Re: Regular Expresssion TroubleShoot Help plz
by Crackers2 (Parson) on Mar 29, 2006 at 00:42 UTC

    I think the problem is simply that the [^\1]+ is greedy. Changing it to [^\1]+? seems to work:

    $foo = qq{^snafu^|^foobar^\n}; $foo =~ m/\A(\W) # \A instead of ^ and match first non-word [^\1]+? # Match everything that isn't in \1 \1(\W) # Match non-word following the 2nd \1 /xms; $text_qual = $1; $field_sep = $2; print "[$text_qual]\n"; print "[$field_sep]\n";
    Output:
    [^] [|]

    Update: Nope I think I'm at least partially wrong too. Greedy or not, if \1 is ^, then [^\1]+ should stop at the first ^.

    Changing [^\1]+ to the hardcoded [^^]+ shows that greedyness doesn't matter. So it does appear to have something to do with \1 inside character classes.

    Update 2: I think .*? instead of [^\1]+ might work, but it contains the dreaded dot-star. I assume the real solution uses some form of lookahead, but I've never been good with those.

Re: Regular Expresssion TroubleShoot Help plz
by SamCG (Hermit) on Mar 29, 2006 at 00:38 UTC
    update: No -- Crackers2 is correct. Sorry. First time I've wanted to downvote my own post.
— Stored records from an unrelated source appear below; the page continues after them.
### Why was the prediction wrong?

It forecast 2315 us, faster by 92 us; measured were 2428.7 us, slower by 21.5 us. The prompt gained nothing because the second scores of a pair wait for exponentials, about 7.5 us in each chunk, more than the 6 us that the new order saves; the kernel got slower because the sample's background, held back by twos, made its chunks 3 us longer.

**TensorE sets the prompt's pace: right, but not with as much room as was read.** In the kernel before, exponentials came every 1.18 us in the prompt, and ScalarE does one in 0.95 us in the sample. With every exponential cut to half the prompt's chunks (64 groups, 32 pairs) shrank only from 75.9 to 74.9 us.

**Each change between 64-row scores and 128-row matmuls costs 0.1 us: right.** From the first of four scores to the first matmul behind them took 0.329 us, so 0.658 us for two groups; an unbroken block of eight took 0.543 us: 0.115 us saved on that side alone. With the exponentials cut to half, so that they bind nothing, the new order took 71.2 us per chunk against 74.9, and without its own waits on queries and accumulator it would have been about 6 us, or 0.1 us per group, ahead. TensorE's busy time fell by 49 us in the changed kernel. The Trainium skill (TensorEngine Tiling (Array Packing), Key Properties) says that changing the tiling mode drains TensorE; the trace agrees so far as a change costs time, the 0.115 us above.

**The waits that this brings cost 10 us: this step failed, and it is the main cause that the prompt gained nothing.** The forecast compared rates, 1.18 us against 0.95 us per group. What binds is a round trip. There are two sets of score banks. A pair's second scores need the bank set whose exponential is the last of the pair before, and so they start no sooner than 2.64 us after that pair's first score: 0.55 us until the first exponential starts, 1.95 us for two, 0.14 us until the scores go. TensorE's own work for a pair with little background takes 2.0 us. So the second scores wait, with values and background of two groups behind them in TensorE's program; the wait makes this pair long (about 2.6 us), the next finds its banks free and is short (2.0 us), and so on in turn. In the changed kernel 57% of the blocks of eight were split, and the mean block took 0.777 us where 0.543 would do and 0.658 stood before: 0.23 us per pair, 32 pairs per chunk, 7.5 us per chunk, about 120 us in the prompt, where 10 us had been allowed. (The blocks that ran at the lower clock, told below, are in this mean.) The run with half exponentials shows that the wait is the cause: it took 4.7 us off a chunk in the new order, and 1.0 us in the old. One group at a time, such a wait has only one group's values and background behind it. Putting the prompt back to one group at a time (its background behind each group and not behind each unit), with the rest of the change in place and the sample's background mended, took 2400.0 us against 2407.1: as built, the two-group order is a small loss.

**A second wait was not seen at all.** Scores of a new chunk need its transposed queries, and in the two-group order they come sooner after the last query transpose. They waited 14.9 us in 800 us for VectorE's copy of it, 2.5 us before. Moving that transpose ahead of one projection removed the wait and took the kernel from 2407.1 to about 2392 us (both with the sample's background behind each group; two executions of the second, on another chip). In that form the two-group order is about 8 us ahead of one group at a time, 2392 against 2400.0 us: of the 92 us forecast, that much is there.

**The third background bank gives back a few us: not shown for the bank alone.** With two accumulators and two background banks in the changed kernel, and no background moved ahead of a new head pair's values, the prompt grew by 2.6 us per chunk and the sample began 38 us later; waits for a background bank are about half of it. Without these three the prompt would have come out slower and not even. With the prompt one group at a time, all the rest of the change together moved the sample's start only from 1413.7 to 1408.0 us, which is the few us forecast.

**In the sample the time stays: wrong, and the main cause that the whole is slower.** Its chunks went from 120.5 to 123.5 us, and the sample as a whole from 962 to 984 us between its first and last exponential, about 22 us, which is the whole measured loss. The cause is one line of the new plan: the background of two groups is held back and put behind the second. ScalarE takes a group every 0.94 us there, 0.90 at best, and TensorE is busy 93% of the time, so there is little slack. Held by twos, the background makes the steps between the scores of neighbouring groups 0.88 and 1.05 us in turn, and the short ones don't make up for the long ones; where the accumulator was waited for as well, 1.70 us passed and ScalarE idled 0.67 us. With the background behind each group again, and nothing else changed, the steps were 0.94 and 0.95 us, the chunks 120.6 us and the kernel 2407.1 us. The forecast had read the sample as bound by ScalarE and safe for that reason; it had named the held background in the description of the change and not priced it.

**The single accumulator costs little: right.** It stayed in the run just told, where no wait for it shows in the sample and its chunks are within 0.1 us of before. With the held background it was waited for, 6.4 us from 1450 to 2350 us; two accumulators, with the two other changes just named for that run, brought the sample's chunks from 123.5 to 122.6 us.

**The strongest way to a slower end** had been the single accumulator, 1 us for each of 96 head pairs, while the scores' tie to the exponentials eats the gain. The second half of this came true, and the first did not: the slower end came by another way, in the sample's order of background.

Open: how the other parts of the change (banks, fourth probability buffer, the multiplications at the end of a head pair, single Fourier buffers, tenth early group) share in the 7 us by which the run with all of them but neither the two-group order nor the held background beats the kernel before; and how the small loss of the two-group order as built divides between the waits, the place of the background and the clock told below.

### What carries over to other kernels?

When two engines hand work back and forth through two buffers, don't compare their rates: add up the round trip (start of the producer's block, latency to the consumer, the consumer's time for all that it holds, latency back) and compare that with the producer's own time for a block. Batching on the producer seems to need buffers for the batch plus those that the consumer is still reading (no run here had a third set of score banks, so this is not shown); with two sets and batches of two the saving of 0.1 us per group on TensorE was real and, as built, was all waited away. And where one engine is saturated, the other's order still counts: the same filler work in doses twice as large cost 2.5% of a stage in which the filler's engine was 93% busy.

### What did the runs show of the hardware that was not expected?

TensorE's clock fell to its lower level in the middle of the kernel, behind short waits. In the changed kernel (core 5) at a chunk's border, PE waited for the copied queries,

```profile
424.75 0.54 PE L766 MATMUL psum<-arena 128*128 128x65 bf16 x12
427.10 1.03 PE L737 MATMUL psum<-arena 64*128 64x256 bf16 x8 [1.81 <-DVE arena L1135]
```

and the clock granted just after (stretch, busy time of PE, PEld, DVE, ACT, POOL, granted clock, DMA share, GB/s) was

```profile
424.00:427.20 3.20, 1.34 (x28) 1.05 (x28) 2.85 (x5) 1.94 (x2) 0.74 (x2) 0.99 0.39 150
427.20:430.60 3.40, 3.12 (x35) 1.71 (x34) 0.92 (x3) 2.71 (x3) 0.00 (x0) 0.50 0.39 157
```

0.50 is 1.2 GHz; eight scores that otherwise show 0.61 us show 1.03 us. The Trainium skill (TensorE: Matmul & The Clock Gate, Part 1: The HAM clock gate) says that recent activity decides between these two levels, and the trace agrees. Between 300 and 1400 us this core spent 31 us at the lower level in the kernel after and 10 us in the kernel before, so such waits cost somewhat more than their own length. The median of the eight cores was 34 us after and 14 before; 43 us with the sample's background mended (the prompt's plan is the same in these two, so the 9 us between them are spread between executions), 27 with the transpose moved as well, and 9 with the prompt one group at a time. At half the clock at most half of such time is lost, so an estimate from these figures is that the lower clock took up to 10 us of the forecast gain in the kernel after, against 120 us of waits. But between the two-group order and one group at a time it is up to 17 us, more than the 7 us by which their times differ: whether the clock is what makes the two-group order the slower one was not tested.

    Well, it seems your character class isn't working the way you expect. I usually find the print statement to be an excellent debugger. I modified your code a bit -- first, I didn't see a particular need for the \A in this short a sample. I'm also used to looking at regexes without whitespace, and I'm not sure why you used both \s and \m modifiers (aren't they contradictory?){update: never mind that last -- I found "both s and m modifiers (//sm): Treat string as a single long line, but detect multiple lines. '.' matches any character, even "\n". ^ and $, however, are able to match at the start or end of any line within the string." in the docs}
    $foo = qq{^snafu^|^foobar^\n}; $foo =~ m/(\W)([^\1]+)\1(\W)/; $text_qual = $1; $field_sep = $3; print "text: $text_qual\n"; print "field: $field_sep\n"; print $2; print "\n2nd try\n"; $foo2 = qq{^snafu1|^foobar^\n}; $foo2 =~ m/(\W)([^\1]+)\1(\W)/; $text_qual = $1; $field_sep = $3; print "text: $text_qual\n"; print "field: $field_sep\n"; print $2;
    yields
    H:\script>perl majingz.pl text: ^ field: snafu^|^foobar 2nd try text: ^ field: snafu1|^foobar
    Telling me your [^\1]+class sucked up everything from s to r, and then the \1 kicked in for the fourth ^. So, your backreference isn't working inside a character class. This isn't quite so surprising (to me, anyway) since a character class doesn't follow many standard regex rules (a period inside a character class, for example, is just a period, escaped or not). I don't see any hard documentation on the failure of backreferences in character classes, but it makes sense to me.

    What is somewhat surprising to me is that for the second try the match for the second try (where I assume the "1" is part of the character class), the "1" doesn't trigger the class. I'm guess this is because the "\" is the escape character. I do note that if I double escape (i.e., [^\\1]), I get the expected result of that class matching on the "1".

    I wish I could tell you how to resolve your situation, but I think it's a difficult one: parsing csv's is not an easy task. That's one reason there's a module.